Si, it turned out, was a natural at card tricks.

“It took me only six months to master what would normally take a person decades to learn,” he said.

The rest is TV history.

In recent years, Si has appeared on popular local and national talent shows and talk shows, telling his life story, showing card tricks and imploring the public never to try their luck against stacked odds at gambling tables.

The frequent media exposure led more than 20,000 people to seek Si’s help. In response, he developed a five-day gambling detox program. It removes gamblers from the temptations of their everyday environment and has them watch videos of Si’s TV appearances and engage in group therapy sessions. Participants are also required to go to bed early, get up early and work out every day, as Si said unhealthy living habits can make people more susceptible to temptation.

Gamblers are accepted into the program only if they come with family members, because gambling is an affliction that affects the whole family. Si said he also feared that solo participants might be scamsters there to tempt fellow participants into late-night gambling sessions.

Those who enter the detox program are asked to stay in touch with Si and his team of seven after they leave. A gambler isn’t really “cured” until he’s been free of gambling for five years, Si explained.

A 39-year-old salesman and former businessman surnamed Lin told Shanghai Daily over the phone that Si’s program transformed him.

Lin, from Putian in Fujian, entered Si’s detox program last year in Beijing.

“After seeing him miraculously cheating with my own two eyes, I realized that my chances were doomed before I even took a seat at the table,” said Lin, who said he racked up 1 million yuan of debt in 10 years of gambling. “I’m now aware that gambling destroys love between family members and friends, and that life is more meaningful than that.”

Si’s approach to reforming gamblers has been praised by medical experts.

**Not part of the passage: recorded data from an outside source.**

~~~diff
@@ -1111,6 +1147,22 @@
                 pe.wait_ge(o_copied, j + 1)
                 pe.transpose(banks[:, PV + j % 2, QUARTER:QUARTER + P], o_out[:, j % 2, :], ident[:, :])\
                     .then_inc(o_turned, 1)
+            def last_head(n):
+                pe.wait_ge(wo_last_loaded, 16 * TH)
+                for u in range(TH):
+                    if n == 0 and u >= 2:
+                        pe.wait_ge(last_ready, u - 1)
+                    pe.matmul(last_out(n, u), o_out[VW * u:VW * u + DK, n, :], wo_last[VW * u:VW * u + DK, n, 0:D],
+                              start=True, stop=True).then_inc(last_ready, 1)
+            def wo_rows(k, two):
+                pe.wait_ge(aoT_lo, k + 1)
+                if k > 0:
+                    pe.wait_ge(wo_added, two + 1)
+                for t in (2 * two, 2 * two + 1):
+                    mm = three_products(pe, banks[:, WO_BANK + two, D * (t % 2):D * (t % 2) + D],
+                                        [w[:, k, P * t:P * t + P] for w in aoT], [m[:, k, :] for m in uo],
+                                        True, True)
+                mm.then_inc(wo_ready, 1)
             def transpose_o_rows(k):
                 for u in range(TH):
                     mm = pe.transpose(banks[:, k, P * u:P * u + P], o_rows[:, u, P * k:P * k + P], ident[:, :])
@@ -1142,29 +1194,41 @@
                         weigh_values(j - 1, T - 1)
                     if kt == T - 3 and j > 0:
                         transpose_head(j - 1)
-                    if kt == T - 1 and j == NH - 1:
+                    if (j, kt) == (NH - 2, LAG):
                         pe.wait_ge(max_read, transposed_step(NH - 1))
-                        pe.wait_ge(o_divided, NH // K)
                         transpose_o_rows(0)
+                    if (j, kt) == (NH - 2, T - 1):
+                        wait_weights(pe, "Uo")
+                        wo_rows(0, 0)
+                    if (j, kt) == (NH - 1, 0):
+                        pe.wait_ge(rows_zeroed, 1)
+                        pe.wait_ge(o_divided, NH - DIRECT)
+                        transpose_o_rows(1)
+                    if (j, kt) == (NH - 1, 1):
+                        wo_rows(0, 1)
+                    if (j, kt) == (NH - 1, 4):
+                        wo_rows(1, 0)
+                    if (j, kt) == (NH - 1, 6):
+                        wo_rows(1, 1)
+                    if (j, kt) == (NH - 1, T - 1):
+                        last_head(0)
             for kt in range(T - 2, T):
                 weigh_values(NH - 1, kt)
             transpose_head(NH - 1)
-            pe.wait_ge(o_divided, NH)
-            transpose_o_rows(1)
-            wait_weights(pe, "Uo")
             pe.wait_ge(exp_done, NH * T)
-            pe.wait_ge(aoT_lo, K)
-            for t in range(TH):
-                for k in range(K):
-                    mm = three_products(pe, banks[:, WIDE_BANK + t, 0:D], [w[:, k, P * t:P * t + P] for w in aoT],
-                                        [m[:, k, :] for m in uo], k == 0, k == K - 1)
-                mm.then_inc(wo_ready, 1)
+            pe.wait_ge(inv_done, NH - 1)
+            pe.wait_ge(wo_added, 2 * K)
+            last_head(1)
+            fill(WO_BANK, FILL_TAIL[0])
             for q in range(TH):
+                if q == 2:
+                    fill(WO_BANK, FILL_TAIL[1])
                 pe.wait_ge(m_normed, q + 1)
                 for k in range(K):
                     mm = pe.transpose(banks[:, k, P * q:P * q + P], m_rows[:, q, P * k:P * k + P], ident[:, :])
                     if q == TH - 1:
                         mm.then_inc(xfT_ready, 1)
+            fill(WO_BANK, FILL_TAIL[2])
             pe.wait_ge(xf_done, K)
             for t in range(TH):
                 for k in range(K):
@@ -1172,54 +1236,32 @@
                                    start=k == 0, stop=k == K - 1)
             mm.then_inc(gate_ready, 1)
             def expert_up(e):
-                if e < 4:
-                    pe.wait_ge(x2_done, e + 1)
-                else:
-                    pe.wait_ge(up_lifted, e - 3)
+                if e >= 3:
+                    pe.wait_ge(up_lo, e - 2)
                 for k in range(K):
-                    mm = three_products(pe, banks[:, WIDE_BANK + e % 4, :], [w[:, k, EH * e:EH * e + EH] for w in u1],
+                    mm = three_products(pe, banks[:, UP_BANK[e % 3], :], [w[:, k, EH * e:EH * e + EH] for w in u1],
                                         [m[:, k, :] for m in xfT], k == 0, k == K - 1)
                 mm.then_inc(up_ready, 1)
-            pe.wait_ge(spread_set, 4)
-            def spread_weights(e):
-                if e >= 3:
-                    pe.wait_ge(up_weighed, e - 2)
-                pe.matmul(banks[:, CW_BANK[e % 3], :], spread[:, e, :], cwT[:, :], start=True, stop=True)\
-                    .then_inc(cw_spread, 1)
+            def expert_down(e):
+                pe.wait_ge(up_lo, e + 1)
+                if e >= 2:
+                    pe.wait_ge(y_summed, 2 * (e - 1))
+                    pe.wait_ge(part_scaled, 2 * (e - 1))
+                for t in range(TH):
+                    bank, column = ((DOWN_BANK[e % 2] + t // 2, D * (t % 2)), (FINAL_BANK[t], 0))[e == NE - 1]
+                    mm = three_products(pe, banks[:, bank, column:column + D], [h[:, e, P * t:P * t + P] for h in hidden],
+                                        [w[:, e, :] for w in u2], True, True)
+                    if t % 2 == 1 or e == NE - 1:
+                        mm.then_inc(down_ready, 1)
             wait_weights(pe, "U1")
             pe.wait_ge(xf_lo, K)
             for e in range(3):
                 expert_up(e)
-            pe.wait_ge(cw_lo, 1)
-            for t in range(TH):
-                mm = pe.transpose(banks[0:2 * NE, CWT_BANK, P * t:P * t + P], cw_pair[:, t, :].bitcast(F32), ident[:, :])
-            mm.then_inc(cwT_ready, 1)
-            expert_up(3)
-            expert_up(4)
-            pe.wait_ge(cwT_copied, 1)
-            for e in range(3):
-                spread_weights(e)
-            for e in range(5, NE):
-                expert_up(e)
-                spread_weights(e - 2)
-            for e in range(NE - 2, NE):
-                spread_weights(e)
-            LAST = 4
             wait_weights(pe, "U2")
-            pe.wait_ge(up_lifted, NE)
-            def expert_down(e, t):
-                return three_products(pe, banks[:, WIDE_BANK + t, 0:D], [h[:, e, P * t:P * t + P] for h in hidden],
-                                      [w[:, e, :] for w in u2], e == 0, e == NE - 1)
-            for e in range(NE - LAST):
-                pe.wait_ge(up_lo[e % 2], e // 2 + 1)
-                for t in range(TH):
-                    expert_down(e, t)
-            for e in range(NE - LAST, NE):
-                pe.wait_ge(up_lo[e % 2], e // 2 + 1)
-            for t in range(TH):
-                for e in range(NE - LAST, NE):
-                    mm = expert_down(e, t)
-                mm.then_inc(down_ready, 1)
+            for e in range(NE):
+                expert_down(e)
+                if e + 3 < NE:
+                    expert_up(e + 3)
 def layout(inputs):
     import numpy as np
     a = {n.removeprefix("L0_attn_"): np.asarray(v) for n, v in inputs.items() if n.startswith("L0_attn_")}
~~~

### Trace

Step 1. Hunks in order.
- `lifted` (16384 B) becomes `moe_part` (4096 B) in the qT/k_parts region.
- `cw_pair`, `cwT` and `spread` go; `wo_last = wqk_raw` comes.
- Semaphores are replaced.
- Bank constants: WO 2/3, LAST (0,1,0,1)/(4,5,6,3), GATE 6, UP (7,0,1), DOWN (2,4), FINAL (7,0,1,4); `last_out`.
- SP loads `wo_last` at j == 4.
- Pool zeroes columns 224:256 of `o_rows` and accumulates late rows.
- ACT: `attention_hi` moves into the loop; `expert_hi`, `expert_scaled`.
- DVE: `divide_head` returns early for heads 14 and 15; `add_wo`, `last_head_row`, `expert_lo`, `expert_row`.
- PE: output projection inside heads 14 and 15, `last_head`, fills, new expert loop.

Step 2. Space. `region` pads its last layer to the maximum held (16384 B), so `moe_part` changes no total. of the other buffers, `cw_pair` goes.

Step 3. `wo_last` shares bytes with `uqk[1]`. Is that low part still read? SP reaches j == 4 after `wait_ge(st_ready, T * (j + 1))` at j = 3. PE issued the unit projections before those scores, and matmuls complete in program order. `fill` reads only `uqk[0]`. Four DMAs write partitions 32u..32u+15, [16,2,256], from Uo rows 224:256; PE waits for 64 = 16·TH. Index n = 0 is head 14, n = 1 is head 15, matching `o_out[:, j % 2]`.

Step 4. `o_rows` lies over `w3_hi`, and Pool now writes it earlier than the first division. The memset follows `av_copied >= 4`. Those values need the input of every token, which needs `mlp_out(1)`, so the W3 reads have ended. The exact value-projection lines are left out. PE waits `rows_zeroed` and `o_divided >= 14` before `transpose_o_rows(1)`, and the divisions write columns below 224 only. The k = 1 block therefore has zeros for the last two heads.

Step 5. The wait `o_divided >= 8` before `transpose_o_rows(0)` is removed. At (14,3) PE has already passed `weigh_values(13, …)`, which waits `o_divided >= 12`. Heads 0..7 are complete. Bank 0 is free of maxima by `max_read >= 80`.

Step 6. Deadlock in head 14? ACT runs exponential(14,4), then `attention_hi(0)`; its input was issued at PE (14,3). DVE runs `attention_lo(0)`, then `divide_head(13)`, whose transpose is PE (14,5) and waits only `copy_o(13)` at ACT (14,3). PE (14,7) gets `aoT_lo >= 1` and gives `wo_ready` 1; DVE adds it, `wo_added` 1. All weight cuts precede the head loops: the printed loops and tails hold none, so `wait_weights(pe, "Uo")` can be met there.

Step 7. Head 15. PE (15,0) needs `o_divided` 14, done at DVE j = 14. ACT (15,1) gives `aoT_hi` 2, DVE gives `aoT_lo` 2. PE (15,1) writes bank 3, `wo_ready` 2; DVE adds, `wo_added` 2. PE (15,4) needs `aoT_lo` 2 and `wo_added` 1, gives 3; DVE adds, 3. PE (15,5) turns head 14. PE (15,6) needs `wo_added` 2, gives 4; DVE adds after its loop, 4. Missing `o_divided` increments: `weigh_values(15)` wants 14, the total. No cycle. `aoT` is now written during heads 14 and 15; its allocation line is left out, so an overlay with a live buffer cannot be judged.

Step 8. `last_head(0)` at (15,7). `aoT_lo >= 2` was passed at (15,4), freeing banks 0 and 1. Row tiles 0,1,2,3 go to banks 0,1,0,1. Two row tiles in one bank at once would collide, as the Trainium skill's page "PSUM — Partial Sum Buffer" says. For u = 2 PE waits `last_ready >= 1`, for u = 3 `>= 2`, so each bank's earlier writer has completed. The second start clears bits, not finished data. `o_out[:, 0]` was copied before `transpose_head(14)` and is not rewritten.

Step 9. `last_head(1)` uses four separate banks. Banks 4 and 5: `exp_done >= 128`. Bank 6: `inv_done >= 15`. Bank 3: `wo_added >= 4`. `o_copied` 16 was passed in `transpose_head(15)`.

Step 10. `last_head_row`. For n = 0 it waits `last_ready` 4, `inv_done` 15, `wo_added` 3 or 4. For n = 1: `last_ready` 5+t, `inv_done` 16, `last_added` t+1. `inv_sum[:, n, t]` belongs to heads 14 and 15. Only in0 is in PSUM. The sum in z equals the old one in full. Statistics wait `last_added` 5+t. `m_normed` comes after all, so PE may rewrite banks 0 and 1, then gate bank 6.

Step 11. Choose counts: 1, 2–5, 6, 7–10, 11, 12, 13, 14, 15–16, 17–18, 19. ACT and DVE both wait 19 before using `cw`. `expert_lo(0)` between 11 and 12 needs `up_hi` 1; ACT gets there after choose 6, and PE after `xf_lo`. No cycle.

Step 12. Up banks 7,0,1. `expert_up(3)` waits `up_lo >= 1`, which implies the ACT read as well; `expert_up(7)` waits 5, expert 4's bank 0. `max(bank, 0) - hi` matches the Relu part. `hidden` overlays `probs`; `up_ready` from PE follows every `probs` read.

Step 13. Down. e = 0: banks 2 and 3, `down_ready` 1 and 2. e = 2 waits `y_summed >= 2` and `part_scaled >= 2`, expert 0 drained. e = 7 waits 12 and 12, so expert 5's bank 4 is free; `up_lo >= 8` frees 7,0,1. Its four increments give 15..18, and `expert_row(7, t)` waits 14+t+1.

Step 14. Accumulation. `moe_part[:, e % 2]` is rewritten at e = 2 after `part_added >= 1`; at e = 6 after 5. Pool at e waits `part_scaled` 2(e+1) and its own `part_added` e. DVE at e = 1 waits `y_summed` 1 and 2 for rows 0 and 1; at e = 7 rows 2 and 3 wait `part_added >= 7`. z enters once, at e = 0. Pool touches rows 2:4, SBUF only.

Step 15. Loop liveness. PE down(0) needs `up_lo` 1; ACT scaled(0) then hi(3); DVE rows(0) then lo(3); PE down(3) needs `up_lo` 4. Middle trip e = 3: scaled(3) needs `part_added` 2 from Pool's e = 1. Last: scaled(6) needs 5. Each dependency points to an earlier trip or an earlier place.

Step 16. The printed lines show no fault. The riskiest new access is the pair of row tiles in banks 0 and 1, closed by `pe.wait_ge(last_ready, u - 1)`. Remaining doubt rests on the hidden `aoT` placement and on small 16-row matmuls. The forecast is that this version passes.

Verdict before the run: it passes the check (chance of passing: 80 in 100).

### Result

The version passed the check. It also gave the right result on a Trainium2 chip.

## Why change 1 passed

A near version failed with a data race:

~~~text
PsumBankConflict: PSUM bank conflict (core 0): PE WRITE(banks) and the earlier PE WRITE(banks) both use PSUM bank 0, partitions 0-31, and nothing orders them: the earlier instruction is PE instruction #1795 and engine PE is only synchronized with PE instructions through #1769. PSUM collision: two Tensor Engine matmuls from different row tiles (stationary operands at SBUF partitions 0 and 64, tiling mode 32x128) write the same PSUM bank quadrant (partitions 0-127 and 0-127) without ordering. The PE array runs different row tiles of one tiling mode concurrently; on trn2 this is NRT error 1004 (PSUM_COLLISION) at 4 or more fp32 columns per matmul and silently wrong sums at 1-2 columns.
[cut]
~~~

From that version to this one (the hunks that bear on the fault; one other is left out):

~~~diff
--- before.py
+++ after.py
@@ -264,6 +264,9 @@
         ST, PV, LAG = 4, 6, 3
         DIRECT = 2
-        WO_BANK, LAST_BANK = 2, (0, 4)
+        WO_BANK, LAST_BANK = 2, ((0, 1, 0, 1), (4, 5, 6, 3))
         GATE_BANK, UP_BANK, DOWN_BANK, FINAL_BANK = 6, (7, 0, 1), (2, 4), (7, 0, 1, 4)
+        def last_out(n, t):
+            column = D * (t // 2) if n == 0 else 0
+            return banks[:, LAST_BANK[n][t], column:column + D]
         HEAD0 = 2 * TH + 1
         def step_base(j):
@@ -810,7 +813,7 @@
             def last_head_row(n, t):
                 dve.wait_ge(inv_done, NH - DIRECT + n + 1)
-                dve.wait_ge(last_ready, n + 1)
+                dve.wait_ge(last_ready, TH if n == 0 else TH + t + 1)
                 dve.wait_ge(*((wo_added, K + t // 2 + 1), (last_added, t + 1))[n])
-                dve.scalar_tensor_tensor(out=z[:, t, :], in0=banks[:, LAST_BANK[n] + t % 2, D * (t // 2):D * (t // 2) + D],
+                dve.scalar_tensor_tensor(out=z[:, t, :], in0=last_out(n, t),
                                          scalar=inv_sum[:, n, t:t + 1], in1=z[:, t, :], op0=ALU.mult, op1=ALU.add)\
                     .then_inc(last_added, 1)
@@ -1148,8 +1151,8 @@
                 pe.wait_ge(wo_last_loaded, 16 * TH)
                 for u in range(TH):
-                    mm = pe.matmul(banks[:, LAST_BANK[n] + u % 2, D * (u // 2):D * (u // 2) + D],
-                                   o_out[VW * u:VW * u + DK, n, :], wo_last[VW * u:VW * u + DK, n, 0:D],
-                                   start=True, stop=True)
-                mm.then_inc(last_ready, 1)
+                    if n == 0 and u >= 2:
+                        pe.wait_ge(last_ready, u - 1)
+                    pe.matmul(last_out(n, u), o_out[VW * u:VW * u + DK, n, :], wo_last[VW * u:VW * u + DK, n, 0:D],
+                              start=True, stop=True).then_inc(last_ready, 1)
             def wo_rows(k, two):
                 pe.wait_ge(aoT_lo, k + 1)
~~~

Dr Timothy A Kelly, director of Behavioral Health Services and a clinical psychologist at DeltaHealth Hospital and Clinics in Shanghai, said the principles he uses correspond to preferred psychotherapy treatment for gambling dependence.

“The idea is to replace irrational thoughts with rational ones and to help gamblers think correctly,” Kelly told Shanghai Daily. “The major reason why a very low percentage of compulsive gamblers seek help from therapists is a lack of centers offering effective treatment.”

Si’s current Center for Detoxing Gamblers is located on the fourth floor of the Tianlinge Hotel in Jiading District.

The business-like space has been provided by the hotel, which in turn rents rooms to clients who come from all over the country for treatment.

Si said he has been relying on such generosity in recent years because his services are provided free. Sometimes grateful clients do leave him generous gratuities. He is considering registering his business and charging modest fees.

Si said he frequently receives threatening messages from unknown people who don’t like his anti-gambling stance but he believes his media exposure protects him from being hurt.

“I look forward to the day when I can close down the service because there are no more families suffering from gambling addiction,” he said.